Ayudada por la anciana, María se puso su sacón marinero, y antes de salir, le dio un beso que La Vieja retribuyó.
-Chau Vieja, mañana me doy una vuelta. -Saludó el hombre casi desde afuera.
-Hasta mañana Ramón, gracias por la visita... y por acompañar a María. Romualdo te lo va a agradecer mucho.


Lo mantuvieron más de dos horas en un calabozo oscuro sin darle explicaciones. A pesar de eso Romualdo no estaba preocupado, porque confiaba en que tarde o temprano descubrirían que todo era una confusión. Pero le inquietaba María, que estaría desconcertada por su demora pensando vaya a saber qué cosas. Sus reflexiones fueron interrumpidas por una voz que llamó desde el otro lado de la reja.
-¡Romualdo Fernández!
No le dieron tiempo a contestar. La puerta del calabozo se abrió para dejar pasar a un policía fornido, de piel oscura y negro pelo de alambre.
-Vení, el principal te quiere interrogar.
El hombre lo condujo hasta una habitación pequeña y sórdida tan mal iluminada como la celda de donde venía, y sin otros muebles que una mesa estrecha y dos sillas rústicas. Le ordenaron que se sentara en una de ellas. Pero tuvo que transcurrir un largo rato para que llegara el anunciado principal. Era un hombre rubio, delgado y joven, de piel muy blanca. Su nariz estaba anormalmente achatada como si hubiera sido prensada, lo que daba a su rostro un aspecto antipático y lamentable. Cuando le habló con desdén, el tono disonante y agudo de su voz se correspondió con aquella impresión que transmitía su cara.
-Así que vos sos Romualdo Fernández.
-Si, soy yo. -Contestó Romualdo.
-¿Y que sabés del robo de anoche?
-Eso ya me lo preguntaron antes, y les dije que no sé nada de todo eso.
-¡Claro, tenés todo el aspecto de un inocente! - Dijo el principal al tiempo que con el revés de su mano le golpeaba la nariz. -Pero a mí no me lo vas a hacer tragar, por eso más te vale que me digas la verdad... ¡y pronto!
-Es que no sé nada... -Insistió Romualdo mientras se llevaba la mano a la nariz de donde fluía un rastro sanguinolento.
-Sargento, - Continuó el oficial. - no voy a seguir intentando que este imbécil confiese. Me voy a comer. Cuando vuelva quiero encontrarlo dispuesto a decirnos todo. Tenemos que entregar el informe rápido.

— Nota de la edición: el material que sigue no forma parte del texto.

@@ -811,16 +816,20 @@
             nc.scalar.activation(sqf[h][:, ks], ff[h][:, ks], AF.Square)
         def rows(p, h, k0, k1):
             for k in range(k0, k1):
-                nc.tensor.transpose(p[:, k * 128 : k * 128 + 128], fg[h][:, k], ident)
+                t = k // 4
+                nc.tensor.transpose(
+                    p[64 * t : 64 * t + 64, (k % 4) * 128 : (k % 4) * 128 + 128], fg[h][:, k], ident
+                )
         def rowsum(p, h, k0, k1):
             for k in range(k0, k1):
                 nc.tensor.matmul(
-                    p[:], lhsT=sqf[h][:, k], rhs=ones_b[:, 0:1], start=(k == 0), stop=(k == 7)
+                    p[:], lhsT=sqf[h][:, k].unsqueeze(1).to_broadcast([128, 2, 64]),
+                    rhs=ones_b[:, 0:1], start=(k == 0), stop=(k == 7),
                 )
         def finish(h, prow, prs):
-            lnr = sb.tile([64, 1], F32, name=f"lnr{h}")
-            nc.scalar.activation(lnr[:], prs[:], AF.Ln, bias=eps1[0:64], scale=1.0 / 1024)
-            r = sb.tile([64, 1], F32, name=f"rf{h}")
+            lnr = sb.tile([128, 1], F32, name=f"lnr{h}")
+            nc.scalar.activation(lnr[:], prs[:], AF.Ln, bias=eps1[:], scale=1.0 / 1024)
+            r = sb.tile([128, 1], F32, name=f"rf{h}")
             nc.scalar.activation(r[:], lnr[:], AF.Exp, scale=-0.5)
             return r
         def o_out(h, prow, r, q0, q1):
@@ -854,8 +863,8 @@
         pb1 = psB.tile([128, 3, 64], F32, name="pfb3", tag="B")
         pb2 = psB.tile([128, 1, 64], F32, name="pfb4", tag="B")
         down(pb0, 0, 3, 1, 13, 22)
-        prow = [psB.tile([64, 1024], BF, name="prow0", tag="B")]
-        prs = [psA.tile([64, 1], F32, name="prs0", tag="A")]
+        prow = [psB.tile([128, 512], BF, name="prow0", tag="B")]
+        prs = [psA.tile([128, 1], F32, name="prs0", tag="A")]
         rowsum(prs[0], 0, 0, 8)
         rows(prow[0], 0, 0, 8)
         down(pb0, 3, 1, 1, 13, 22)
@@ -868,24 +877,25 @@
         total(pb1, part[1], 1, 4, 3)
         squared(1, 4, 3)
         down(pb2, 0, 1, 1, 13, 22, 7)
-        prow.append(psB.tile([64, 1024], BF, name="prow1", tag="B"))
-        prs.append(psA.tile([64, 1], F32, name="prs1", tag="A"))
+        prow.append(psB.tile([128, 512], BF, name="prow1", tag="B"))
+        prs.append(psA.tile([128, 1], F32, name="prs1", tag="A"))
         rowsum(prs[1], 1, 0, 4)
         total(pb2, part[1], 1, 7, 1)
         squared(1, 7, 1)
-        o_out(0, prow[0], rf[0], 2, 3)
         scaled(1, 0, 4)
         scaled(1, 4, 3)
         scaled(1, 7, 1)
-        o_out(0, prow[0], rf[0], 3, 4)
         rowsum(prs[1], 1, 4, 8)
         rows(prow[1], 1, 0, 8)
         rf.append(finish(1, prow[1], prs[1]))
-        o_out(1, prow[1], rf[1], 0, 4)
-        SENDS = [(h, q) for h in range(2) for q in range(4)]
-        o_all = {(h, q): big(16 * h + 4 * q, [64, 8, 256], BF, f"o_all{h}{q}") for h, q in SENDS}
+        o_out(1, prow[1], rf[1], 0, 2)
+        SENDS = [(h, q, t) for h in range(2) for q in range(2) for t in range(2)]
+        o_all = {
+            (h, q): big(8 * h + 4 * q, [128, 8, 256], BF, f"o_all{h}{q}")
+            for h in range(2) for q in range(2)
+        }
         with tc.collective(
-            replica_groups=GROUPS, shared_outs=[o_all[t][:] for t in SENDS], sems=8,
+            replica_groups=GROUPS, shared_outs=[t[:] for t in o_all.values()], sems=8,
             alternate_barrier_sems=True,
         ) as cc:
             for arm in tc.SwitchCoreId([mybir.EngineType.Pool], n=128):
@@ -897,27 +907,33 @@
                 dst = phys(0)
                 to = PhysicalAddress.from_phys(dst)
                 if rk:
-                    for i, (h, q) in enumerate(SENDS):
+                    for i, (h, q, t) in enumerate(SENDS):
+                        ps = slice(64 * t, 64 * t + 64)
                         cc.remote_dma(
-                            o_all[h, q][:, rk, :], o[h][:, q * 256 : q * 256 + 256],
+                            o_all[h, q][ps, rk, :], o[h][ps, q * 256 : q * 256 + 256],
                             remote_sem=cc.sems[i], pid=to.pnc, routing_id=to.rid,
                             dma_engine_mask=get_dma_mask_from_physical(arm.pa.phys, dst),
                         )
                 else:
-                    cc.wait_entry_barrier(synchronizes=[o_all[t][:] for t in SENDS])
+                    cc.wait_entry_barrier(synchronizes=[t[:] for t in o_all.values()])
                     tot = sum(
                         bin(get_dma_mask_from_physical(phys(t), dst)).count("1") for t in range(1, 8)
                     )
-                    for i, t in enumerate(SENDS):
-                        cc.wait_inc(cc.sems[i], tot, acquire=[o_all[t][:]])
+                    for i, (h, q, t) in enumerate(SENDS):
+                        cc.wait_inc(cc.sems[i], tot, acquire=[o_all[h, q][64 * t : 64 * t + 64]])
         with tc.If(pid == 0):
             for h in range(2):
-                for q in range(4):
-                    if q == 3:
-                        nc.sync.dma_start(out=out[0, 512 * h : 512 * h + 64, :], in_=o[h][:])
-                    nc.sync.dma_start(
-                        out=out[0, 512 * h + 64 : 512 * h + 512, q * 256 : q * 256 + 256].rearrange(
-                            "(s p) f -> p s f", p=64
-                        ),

El sargento sonrió complacido como si acabaran de asignarle un gran trabajo. Cuando se quedaron solos el policía se puso de pie y dijo en un susurro:
-Ahora que nadie nos oye, porque no me contás toda la verdad y terminamos con este lío.
La nariz de Romualdo no había dejado de sangrar, y tal vez por eso contestó con obstinación.
-Ya dije toda la verdad.
El sargento le aplicó un fortísimo puñetazo en la boca. Romualdo cayó al suelo, y allí recibió un puntapié en la espalda, seguido de otro y otro. Quiso reincorporarse, pero un nuevo puñetazo lo desplomó definitivamente.

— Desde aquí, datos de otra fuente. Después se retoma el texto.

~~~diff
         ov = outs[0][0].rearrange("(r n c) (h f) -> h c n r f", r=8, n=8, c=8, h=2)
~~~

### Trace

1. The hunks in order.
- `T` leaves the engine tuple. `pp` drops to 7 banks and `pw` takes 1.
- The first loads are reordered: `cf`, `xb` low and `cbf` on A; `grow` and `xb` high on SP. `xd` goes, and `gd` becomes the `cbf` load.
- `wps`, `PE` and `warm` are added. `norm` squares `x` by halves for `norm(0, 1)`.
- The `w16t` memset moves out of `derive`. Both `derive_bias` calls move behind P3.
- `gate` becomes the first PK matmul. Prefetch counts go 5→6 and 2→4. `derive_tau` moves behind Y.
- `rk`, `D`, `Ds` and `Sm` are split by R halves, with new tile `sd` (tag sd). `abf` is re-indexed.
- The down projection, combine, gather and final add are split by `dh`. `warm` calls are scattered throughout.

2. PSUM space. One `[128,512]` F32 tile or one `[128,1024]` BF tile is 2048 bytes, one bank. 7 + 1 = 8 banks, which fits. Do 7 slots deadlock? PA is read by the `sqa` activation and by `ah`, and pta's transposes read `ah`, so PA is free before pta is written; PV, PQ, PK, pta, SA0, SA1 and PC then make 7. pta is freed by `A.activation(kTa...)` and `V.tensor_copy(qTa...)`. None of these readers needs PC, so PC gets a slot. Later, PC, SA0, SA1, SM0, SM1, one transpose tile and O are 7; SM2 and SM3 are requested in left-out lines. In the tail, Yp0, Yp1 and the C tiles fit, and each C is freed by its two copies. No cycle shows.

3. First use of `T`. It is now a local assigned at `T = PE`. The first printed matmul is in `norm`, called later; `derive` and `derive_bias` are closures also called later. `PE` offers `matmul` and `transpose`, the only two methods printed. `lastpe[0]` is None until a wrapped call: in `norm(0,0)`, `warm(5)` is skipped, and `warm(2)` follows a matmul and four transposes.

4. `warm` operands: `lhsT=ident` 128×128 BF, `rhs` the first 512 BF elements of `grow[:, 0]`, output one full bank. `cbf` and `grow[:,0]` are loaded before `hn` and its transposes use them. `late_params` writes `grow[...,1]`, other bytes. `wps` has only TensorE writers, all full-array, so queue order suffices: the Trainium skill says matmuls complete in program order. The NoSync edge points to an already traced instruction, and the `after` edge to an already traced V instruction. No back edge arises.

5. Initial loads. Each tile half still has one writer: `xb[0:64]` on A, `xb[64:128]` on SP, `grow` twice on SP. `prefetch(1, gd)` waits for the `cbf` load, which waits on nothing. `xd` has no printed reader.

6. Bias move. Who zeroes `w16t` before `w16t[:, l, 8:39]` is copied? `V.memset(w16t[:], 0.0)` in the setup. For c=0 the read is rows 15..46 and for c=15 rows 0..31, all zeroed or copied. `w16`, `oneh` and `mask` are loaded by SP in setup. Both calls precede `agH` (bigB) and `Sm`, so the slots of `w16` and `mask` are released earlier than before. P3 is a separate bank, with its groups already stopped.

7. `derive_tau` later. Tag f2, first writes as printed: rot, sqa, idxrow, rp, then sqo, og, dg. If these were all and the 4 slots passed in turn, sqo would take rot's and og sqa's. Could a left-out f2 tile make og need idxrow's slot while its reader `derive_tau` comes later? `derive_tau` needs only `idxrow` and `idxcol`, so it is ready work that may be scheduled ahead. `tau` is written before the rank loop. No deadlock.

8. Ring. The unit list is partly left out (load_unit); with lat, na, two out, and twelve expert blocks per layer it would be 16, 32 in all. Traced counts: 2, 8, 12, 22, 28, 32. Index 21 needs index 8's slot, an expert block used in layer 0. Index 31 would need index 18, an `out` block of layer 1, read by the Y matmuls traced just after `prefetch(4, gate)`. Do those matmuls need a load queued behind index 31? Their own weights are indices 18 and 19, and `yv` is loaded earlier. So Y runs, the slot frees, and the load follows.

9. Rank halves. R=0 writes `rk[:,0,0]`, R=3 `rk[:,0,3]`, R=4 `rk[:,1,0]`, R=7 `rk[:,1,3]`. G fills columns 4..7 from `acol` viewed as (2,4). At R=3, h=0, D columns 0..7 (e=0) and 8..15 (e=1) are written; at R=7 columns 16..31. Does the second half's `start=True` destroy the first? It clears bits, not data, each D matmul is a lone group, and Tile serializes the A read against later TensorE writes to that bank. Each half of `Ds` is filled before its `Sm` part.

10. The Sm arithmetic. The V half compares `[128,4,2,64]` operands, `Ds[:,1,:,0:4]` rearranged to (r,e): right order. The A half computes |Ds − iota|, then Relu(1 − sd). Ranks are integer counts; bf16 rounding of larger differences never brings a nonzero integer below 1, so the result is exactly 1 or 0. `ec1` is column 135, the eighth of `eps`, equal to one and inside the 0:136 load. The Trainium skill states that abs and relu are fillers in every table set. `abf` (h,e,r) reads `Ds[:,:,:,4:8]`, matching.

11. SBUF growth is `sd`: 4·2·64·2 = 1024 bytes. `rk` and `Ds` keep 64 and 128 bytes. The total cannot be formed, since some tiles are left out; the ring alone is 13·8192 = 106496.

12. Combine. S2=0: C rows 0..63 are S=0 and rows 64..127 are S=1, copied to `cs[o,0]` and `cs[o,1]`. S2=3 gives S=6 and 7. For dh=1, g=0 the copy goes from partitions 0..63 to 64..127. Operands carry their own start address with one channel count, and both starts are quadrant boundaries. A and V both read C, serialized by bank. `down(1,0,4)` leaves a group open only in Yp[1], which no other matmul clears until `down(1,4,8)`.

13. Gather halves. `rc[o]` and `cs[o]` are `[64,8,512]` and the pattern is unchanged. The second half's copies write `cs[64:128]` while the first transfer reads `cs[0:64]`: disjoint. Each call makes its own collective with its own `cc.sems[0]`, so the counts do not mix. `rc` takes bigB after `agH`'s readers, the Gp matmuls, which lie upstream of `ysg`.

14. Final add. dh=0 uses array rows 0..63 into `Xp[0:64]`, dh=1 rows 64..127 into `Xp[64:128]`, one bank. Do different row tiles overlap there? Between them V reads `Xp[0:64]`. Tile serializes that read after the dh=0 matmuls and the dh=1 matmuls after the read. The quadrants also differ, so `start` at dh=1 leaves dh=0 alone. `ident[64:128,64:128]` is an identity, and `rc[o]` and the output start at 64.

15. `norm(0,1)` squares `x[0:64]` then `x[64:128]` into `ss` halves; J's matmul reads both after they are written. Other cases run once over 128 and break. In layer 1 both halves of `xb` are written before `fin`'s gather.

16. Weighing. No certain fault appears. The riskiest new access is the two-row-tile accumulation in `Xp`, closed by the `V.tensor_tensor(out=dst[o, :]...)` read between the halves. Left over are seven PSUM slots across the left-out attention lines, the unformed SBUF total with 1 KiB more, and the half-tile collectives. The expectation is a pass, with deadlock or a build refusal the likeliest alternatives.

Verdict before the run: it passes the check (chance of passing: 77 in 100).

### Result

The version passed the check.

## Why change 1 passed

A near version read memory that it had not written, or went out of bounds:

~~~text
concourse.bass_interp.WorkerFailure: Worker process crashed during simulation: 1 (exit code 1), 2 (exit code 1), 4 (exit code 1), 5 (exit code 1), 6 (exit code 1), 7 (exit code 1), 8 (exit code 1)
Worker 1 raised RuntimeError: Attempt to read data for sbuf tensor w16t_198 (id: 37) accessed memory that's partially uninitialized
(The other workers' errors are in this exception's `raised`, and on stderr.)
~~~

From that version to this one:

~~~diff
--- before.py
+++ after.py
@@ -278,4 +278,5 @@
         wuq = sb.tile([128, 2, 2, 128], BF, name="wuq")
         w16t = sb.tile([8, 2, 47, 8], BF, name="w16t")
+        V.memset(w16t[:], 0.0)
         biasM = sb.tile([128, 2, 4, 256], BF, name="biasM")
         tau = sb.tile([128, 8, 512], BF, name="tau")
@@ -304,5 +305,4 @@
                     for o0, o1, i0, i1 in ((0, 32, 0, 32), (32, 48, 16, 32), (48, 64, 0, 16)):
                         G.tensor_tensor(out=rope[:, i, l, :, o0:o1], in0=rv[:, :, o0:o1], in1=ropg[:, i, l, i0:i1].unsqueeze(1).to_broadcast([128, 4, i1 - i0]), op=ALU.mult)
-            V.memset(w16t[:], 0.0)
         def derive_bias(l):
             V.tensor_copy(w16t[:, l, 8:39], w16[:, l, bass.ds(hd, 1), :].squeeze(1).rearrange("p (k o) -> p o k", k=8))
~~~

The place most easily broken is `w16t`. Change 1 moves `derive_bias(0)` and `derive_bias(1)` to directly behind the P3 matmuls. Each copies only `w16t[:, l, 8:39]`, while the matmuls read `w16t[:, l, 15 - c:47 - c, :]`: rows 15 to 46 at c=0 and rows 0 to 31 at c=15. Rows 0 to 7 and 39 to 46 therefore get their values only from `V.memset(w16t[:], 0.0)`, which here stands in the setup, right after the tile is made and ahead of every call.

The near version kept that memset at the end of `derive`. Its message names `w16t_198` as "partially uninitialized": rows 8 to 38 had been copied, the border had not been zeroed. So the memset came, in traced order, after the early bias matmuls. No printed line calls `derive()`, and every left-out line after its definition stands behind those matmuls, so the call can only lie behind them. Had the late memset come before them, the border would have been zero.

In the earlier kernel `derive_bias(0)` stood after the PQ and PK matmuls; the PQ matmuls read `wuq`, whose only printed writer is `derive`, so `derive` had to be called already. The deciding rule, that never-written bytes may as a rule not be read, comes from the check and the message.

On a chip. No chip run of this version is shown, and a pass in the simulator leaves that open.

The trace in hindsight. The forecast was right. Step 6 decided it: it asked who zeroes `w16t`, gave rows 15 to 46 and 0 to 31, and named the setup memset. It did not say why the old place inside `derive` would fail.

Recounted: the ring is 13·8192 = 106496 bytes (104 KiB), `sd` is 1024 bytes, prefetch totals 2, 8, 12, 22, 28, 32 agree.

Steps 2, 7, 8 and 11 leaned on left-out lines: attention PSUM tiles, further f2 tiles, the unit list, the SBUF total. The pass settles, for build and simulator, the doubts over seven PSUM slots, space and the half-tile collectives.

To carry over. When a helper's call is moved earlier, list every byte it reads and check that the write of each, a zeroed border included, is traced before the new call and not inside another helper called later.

-¿Todavía no tenés ganas de hablar?
El prisionero no contestó porque casi no escuchaba. El sargento volvió a golpearlo sin detenerse hasta que Romualdo perdió el conocimiento. Entonces el policía, con la respiración entrecortada, se sentó y encendió otro cigarrillo que apretó con la desagradable sonrisa que tenía en los labios.